▶ **Exercise aim**:
When the line containing "Against the 49.07" appears in the entries below, begin printing there and stop after the line containing "- **They would"; print each of those lines exactly and no other line.

▶ **Exercise material**:
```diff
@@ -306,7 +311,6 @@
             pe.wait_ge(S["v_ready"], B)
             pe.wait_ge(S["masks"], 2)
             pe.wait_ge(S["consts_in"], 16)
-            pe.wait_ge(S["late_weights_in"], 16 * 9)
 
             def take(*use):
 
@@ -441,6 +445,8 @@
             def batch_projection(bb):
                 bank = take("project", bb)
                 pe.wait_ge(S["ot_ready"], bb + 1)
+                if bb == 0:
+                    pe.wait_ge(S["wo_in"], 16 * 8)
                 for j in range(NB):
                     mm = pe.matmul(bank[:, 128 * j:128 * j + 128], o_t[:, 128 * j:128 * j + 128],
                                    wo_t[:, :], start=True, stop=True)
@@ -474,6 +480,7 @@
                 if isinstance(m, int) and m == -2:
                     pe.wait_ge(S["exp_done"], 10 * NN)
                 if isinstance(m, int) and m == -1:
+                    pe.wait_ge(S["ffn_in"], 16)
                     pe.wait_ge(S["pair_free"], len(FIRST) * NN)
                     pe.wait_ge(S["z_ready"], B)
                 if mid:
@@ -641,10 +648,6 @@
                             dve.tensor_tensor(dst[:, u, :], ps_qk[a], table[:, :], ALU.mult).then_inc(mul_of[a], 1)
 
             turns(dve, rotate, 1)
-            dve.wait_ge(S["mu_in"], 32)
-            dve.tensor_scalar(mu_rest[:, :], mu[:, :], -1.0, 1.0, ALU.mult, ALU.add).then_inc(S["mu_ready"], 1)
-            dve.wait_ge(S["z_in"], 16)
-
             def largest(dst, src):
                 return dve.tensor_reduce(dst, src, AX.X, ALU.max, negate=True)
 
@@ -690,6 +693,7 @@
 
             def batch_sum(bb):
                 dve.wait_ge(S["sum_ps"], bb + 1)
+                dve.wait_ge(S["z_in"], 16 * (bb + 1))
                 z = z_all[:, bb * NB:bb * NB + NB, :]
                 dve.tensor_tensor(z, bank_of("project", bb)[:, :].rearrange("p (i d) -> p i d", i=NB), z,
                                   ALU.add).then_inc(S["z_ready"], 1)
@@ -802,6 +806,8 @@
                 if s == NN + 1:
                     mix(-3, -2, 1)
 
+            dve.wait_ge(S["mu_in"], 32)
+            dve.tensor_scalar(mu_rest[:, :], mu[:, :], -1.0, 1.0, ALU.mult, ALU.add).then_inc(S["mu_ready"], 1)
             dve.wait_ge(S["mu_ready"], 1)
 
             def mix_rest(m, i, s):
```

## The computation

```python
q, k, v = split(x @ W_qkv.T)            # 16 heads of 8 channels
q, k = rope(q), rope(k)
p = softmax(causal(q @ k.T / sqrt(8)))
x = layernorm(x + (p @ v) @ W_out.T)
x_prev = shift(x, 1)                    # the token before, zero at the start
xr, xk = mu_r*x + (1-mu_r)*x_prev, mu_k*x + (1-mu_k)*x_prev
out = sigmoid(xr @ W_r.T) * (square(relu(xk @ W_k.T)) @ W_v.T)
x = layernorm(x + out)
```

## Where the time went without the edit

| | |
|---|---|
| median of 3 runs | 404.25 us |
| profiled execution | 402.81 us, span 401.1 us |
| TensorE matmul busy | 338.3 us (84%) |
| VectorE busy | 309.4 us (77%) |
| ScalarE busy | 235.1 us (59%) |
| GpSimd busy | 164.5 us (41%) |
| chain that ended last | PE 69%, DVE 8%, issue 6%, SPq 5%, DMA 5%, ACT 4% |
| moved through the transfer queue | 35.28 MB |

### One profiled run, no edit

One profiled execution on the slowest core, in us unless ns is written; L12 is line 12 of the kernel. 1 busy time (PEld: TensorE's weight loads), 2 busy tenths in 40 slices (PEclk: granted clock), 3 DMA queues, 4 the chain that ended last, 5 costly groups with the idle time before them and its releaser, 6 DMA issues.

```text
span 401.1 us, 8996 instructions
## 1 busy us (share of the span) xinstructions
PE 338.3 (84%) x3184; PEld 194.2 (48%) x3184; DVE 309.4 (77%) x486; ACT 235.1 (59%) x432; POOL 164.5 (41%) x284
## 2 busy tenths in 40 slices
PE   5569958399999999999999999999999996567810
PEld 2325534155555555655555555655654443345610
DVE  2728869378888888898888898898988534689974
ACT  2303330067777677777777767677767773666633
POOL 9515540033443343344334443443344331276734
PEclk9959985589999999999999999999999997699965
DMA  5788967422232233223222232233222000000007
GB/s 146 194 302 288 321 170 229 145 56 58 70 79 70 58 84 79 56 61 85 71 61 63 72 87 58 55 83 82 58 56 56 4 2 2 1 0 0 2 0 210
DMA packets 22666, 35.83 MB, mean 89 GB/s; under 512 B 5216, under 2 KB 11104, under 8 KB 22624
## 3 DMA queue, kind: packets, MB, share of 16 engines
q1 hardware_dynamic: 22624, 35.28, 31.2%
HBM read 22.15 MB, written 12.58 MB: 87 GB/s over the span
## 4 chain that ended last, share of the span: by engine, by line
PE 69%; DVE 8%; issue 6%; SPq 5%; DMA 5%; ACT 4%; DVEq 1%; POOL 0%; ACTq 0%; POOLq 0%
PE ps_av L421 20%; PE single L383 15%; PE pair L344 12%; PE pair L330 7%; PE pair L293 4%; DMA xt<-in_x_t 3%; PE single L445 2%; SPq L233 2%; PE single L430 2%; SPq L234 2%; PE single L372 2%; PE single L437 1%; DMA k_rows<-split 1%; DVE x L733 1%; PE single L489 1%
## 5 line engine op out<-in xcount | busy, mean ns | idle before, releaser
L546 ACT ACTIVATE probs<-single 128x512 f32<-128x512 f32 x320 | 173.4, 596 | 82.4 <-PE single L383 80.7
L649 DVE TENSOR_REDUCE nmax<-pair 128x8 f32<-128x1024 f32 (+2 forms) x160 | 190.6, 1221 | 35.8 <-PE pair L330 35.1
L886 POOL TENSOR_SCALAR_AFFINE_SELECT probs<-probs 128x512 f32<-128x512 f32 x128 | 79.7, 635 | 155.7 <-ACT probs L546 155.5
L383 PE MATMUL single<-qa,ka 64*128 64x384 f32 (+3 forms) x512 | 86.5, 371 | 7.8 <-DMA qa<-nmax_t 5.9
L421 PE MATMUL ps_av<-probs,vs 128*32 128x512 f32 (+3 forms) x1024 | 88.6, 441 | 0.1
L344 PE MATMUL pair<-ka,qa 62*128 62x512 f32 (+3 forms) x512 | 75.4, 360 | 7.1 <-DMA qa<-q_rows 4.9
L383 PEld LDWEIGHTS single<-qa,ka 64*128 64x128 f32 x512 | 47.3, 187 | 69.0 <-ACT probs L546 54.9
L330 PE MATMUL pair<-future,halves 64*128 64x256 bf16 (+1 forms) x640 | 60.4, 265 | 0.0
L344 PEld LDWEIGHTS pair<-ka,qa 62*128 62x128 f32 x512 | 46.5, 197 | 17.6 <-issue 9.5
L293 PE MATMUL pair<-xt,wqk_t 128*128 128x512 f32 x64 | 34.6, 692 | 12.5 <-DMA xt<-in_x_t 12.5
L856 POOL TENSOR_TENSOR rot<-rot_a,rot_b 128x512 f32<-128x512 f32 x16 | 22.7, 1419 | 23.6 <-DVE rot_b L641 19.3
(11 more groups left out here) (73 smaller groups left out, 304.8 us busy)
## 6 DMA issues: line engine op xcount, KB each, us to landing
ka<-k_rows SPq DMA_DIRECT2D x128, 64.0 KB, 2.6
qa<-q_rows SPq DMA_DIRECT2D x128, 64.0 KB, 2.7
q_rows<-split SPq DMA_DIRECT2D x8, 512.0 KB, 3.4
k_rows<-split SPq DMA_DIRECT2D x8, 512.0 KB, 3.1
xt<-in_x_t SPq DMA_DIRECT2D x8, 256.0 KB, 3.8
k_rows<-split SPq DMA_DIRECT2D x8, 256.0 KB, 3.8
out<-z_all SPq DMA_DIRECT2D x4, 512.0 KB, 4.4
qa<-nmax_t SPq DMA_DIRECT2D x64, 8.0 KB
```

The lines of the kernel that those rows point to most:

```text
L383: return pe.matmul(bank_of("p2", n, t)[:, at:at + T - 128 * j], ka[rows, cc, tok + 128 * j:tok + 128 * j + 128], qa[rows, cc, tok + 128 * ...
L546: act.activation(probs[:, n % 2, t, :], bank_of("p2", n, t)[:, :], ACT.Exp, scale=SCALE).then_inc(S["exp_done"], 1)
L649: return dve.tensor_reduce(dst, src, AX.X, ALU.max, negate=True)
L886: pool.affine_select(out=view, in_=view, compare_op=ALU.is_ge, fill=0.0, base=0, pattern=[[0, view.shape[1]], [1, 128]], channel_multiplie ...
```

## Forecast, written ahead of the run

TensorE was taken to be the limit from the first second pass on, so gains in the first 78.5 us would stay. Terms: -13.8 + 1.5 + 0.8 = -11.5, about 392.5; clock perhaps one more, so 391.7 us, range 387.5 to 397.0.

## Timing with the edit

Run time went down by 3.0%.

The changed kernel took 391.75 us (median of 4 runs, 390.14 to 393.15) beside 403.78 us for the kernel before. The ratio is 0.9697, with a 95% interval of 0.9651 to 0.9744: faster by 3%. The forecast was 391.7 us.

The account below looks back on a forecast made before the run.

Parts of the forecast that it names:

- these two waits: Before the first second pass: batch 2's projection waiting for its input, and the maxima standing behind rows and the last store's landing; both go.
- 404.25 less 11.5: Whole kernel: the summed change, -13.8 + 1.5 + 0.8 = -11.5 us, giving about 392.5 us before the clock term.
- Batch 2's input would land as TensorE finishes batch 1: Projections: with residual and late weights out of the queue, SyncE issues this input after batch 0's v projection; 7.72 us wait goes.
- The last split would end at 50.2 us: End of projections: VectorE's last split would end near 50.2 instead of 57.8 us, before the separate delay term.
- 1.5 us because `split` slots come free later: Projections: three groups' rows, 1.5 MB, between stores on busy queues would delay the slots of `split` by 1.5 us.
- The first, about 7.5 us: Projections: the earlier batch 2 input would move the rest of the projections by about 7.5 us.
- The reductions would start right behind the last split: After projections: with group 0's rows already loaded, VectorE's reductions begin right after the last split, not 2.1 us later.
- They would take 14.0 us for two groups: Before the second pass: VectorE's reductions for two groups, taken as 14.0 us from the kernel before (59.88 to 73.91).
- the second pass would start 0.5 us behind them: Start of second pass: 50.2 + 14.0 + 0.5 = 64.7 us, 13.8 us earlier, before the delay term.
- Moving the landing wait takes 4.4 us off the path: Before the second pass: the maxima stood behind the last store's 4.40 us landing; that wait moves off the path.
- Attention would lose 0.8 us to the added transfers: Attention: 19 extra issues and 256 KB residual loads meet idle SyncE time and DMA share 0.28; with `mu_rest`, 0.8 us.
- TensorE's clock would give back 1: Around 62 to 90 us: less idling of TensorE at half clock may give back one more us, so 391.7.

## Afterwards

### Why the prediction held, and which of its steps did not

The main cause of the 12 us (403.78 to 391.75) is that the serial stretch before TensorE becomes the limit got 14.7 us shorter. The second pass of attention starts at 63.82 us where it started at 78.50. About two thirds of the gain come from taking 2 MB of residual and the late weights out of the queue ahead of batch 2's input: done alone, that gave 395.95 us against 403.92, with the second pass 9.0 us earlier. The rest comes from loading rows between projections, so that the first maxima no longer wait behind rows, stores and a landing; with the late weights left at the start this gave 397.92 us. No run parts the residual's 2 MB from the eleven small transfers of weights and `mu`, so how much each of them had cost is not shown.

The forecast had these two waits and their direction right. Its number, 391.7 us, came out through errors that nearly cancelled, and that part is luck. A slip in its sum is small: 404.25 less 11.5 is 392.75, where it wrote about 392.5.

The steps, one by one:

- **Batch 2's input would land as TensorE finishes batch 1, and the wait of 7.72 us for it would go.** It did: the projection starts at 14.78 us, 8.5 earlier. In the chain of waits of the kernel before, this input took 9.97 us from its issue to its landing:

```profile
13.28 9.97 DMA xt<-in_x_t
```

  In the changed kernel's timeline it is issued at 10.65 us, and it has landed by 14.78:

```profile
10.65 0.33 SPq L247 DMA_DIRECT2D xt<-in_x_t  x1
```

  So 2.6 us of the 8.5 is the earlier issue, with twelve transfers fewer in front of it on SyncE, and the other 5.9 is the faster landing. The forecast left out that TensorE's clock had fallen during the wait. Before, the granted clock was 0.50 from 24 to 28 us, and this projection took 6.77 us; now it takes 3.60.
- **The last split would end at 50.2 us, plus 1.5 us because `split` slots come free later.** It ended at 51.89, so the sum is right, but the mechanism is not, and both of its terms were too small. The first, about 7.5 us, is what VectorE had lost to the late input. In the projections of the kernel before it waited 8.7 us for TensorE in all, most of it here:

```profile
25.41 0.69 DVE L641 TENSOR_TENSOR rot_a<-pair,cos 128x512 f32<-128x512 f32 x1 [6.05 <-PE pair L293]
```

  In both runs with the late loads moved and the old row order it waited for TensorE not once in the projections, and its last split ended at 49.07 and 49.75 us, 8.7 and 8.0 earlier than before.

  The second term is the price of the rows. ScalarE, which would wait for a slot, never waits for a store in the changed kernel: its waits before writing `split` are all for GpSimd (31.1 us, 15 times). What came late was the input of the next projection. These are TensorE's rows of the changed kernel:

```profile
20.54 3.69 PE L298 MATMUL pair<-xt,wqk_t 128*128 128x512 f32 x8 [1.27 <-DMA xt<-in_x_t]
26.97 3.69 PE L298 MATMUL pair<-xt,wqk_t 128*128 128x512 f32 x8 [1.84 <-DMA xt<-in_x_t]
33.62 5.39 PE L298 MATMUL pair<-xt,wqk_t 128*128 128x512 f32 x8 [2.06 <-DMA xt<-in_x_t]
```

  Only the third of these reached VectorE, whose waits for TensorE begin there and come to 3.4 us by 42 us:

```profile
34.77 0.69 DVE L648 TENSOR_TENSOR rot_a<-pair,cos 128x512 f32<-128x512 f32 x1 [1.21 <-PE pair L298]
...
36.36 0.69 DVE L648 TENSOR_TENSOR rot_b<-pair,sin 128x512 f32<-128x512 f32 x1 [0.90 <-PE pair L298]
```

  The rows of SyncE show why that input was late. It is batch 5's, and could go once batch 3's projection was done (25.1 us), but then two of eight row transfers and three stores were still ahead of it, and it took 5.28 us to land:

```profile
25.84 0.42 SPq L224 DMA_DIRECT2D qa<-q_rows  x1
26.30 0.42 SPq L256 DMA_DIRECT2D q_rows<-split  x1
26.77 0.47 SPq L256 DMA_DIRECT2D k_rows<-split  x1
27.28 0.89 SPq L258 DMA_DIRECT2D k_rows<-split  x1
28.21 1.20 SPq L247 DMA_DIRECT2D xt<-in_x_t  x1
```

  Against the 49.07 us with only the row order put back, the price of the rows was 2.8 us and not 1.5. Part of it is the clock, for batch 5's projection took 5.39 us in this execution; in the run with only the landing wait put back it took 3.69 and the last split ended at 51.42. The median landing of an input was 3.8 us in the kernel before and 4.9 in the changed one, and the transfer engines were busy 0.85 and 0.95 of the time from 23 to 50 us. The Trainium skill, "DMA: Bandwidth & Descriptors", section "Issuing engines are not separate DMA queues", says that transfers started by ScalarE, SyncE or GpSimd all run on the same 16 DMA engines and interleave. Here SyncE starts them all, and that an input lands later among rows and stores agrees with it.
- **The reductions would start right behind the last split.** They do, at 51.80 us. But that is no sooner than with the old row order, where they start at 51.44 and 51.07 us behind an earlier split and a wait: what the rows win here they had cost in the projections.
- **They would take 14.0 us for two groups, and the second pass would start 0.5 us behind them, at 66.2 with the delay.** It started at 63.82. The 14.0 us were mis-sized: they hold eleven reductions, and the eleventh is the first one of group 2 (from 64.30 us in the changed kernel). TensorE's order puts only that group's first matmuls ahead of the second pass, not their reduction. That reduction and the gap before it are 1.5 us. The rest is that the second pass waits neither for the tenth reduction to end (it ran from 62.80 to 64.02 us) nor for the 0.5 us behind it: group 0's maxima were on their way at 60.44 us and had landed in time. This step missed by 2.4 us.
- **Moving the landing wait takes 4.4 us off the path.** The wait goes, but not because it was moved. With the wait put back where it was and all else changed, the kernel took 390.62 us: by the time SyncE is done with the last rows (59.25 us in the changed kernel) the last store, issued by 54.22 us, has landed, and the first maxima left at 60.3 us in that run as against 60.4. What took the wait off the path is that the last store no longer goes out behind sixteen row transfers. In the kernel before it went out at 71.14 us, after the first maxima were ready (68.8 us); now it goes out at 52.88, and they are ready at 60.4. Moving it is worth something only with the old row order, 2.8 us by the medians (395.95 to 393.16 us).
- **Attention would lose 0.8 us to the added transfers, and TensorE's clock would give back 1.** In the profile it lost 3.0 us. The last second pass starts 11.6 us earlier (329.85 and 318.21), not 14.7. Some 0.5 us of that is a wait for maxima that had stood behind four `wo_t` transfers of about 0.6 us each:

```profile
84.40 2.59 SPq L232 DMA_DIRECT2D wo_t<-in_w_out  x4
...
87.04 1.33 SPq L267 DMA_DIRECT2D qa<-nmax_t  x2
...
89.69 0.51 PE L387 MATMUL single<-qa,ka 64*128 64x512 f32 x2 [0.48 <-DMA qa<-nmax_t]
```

▶ **Written response**:
  Against the 49.07 us with only the row order put back, the price of the rows was 2.8 us and not 1.5. Part of it is the clock, for batch 5's projection took 5.39 us in this execution; in the run with only the landing wait put back it took 3.69 and the last split ended at 51.42. The median landing of an input was 3.8 us in the kernel before and 4.9 in the changed one, and the transfer engines were busy 0.85 and 0.95 of the time from 23 to 50 us. The Trainium skill, "DMA: Bandwidth & Descriptors", section "Issuing engines are not separate DMA queues", says that transfers started by ScalarE, SyncE or GpSimd all run on the same 16 DMA engines and interleave. Here SyncE starts them all, and that an input lands later among rows and stores agrees with it.
- **The reductions would start right behind the last split.** They do, at 51.80 us. But that is no sooner than with the old row order, where they start at 51.44 and 51.07 us behind an earlier split and a wait: what the rows win here they had cost in the projections.
- **They would take 14.0 us for two groups, and the second pass would start 0.5 us behind them, at 66.2 with the delay.** It started at 63.82. The 14.0 us were mis-sized: they hold eleven reductions, and the eleventh is the first one of group 2 (from 64.30 us in the changed kernel). TensorE's order puts only that group's first matmuls ahead of the second pass, not their reduction. That reduction and the gap before it are 1.5 us. The rest is that the second pass waits neither for the tenth reduction to end (it ran from 62.80 to 64.02 us) nor for the 0.5 us behind it: group 0's maxima were on their way at 60.44 us and had landed in time. This step missed by 2.4 us.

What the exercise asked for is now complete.